The next time you encounter someone who is reluctant to take the necessary actions to achieve the results that matter most, there will always be some type of confining belief, story or S.C.A.M.M. at the core that is getting in the way. Think of it as an objection you may hear from a prospect. If you can uncover, address and defuse their story, you free them up to take the action.

The real danger comes when a manager starts believing and feeding into the story. Instead, try this approach the next time. Rather than coach someone on their S.C.A.M.M, have them rewrite and redefine their story in a more empowering way.
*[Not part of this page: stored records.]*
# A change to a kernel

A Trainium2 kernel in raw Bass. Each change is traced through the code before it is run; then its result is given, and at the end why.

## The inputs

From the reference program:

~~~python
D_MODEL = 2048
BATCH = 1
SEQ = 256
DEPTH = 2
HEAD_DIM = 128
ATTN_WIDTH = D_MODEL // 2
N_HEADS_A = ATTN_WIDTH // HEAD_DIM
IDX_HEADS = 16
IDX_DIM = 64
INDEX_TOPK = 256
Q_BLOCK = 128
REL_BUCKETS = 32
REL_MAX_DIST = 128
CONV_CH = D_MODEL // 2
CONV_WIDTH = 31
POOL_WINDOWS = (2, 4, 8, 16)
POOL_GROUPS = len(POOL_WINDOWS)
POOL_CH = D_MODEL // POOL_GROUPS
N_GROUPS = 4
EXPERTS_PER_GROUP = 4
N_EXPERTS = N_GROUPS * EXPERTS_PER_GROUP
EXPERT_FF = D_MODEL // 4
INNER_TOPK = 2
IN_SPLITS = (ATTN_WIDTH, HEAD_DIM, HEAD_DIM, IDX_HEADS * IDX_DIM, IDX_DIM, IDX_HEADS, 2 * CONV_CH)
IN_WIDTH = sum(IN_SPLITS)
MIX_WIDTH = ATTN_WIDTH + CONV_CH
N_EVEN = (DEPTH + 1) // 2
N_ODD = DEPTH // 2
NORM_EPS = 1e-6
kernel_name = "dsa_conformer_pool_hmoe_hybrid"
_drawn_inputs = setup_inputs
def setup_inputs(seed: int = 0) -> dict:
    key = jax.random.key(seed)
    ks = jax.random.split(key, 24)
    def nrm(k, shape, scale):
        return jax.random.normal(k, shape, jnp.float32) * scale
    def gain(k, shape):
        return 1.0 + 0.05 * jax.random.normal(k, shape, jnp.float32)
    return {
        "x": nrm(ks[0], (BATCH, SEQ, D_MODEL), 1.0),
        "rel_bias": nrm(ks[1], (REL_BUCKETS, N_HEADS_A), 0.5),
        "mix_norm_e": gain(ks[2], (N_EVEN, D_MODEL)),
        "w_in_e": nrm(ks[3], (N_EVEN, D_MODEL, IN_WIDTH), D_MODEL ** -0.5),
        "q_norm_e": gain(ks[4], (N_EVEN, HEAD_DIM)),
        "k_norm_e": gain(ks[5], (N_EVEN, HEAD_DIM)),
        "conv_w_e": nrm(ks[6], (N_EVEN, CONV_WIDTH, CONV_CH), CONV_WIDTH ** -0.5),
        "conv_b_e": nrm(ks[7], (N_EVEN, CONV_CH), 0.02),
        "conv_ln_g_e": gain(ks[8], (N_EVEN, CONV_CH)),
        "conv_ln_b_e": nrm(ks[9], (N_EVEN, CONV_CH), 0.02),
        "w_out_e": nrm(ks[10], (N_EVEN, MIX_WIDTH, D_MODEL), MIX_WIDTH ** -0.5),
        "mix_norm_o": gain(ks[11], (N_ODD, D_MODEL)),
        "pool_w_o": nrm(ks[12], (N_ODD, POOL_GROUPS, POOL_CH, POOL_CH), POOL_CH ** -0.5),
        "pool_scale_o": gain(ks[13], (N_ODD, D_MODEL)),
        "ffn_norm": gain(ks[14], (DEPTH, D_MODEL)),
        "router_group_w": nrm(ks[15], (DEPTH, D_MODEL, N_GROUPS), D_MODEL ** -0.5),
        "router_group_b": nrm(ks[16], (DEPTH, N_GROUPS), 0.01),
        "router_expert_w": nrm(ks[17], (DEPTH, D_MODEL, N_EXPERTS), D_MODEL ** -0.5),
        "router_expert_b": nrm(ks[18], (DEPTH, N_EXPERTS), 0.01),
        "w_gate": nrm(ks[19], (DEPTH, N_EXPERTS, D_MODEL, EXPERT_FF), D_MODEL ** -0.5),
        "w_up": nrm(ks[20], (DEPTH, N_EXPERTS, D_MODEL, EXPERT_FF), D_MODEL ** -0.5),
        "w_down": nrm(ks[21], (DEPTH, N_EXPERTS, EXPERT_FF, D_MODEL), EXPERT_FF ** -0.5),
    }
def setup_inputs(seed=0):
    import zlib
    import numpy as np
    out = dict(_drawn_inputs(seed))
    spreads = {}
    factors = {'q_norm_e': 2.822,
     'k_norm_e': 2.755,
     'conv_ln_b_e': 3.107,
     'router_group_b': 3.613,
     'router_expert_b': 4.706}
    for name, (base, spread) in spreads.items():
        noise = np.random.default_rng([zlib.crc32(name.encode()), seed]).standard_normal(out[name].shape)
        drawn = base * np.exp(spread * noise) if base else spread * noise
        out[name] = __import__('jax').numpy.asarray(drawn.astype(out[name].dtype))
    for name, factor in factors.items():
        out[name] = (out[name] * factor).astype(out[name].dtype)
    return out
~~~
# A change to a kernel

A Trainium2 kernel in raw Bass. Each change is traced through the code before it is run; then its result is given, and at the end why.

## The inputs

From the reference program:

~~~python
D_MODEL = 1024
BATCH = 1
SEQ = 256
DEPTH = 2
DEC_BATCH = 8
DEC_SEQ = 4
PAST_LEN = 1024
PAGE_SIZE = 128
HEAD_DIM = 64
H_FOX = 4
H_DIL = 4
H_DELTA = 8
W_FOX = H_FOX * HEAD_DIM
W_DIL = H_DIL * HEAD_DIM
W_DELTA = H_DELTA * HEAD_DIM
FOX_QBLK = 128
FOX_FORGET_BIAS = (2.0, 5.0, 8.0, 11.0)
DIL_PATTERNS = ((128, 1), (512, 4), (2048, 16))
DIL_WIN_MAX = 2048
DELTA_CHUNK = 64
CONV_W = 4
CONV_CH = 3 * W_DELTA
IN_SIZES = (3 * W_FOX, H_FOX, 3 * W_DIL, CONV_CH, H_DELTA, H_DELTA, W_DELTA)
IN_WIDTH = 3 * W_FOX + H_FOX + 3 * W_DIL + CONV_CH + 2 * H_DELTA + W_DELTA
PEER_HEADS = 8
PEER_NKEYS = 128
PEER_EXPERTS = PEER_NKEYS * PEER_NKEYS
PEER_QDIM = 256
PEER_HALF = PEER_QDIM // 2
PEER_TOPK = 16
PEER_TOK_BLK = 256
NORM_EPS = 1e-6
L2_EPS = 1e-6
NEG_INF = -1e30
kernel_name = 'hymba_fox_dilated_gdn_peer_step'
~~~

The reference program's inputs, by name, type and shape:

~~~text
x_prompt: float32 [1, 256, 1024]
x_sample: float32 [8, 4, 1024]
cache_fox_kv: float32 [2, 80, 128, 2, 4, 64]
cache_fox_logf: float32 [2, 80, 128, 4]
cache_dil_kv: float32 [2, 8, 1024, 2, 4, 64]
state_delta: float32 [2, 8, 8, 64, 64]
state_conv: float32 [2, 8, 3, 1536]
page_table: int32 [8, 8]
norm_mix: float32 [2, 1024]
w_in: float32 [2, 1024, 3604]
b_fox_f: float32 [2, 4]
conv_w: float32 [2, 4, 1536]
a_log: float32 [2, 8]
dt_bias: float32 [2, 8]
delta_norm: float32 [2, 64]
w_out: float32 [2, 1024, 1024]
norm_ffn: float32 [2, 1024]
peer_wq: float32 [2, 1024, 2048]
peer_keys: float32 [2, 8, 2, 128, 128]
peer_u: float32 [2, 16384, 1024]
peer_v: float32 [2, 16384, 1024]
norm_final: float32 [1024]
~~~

For example, you can use the following questions to help them reshape their reality and their perception: “I can understand how you can feel that way. However, is there another way to look at this that might serve you better?” “Is this way of thinking helping you or consuming you?” What else might be true?” “How can you change your thinking around this in a way that would move you forward?” “What do you think it’s going to cost you if you continually buy into that line of thinking?”

After all, every S.C.A.M.M.; every story, belief assumption, worry and fear is created using the very same tool we use to define our goals and dreams; our imagination.

You may find that one or two (or more) of these behaviors describe some of your salespeople’s S.C.A.M.M.’s (maybe even some of your own), and this is actually good news! I never said that you would like bringing these truths to the surface. Although it takes a conscious effort to uncover other people’s diversionary tactics, it takes a lot of courage to admit that you use them, too. However, now that you have a greater understanding and awareness, you can do something about them.

When you notice yourself or your salespeople falling into any of these traps, you can choose to either continue engaging in the S.C.A.M.M., or make a better choice that will generate the results you really want.